Data records START

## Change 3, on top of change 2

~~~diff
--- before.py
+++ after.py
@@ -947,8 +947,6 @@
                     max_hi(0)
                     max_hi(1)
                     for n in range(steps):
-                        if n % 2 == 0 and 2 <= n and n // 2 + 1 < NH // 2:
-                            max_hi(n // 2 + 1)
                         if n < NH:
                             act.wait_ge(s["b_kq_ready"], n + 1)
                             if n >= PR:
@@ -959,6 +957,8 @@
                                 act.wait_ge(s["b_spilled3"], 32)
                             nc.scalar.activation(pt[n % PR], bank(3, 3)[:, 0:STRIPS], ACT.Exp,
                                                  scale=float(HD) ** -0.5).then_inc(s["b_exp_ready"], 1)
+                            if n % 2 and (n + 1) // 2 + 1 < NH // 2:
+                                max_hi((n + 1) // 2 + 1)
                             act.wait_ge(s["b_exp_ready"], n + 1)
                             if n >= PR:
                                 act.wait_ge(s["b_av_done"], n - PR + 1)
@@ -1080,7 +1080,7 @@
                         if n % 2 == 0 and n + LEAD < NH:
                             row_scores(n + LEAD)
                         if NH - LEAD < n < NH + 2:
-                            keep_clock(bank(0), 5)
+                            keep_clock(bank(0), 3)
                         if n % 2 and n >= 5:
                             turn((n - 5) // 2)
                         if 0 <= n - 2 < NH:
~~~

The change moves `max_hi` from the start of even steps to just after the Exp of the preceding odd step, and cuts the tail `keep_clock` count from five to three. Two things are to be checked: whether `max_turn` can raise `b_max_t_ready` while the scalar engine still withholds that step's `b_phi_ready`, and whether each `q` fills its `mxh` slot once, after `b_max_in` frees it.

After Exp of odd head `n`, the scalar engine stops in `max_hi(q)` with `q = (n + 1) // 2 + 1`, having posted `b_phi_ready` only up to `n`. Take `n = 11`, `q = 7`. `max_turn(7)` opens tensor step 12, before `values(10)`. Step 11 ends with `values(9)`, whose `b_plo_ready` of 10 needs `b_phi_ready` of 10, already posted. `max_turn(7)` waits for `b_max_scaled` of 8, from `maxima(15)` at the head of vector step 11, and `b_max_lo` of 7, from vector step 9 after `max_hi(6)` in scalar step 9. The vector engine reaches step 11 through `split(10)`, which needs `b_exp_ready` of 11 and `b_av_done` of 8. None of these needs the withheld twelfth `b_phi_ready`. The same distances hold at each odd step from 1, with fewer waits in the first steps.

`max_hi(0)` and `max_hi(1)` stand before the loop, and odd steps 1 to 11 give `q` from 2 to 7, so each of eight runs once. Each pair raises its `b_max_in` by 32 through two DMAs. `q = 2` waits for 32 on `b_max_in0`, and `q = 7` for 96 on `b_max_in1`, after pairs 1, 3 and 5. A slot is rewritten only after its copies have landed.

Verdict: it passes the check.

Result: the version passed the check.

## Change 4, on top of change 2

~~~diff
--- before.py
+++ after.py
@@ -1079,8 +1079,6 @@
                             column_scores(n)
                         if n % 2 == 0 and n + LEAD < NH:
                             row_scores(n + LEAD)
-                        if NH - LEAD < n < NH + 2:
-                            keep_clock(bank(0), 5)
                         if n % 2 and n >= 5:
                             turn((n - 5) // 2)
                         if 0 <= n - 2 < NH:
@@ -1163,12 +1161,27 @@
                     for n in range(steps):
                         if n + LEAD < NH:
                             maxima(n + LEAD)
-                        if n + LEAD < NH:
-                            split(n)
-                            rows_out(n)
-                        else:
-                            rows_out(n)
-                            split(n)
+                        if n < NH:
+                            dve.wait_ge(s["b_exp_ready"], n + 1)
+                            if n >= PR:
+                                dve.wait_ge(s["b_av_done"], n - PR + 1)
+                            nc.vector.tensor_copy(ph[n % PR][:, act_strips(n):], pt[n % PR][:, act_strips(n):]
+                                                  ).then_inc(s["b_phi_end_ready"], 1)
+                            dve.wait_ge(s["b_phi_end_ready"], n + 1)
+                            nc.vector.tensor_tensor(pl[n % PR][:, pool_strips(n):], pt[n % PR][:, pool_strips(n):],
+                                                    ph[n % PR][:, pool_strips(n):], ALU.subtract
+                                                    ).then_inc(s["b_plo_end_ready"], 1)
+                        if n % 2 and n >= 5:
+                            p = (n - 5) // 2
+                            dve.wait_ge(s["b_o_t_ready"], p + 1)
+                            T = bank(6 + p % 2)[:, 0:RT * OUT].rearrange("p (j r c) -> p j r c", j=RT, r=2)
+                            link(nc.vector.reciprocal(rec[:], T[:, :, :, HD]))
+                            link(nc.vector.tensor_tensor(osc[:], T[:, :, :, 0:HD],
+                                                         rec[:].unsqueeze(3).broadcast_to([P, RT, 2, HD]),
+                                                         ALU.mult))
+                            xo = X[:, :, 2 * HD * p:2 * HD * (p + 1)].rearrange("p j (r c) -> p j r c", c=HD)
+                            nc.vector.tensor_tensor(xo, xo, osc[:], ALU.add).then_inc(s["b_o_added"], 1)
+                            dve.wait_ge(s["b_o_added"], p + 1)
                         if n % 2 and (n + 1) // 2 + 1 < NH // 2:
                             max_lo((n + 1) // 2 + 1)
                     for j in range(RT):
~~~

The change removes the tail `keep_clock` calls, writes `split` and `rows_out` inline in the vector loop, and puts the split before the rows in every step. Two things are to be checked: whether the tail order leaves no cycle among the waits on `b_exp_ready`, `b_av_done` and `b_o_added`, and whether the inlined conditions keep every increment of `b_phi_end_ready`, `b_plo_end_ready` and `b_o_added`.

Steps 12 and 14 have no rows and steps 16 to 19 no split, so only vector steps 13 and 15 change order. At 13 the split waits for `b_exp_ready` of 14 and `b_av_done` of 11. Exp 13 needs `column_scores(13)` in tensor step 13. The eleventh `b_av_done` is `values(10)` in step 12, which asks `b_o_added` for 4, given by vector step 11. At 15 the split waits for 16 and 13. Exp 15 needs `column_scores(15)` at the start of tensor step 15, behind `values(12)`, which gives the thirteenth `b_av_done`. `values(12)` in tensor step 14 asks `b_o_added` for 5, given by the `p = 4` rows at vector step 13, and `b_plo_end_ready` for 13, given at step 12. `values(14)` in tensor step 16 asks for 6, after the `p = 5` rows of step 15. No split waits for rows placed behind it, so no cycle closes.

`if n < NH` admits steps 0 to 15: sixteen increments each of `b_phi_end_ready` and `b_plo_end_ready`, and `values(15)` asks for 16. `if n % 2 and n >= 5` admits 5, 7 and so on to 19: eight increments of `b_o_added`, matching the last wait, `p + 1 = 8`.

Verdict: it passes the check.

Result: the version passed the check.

Data records END

What you will do
Pull out the lines above in which the word "maxima" appears.

Task response
After Exp of odd head `n`, the scalar engine stops in `max_hi(q)` with `q = (n + 1) // 2 + 1`, having posted `b_phi_ready` only up to `n`. Take `n = 11`, `q = 7`. `max_turn(7)` opens tensor step 12, before `values(10)`. Step 11 ends with `values(9)`, whose `b_plo_ready` of 10 needs `b_phi_ready` of 10, already posted. `max_turn(7)` waits for `b_max_scaled` of 8, from `maxima(15)` at the head of vector step 11, and `b_max_lo` of 7, from vector step 9 after `max_hi(6)` in scalar step 9. The vector engine reaches step 11 through `split(10)`, which needs `b_exp_ready` of 11 and `b_av_done` of 8. None of these needs the withheld twelfth `b_phi_ready`. The same distances hold at each odd step from 1, with fewer waits in the first steps.
                             maxima(n + LEAD)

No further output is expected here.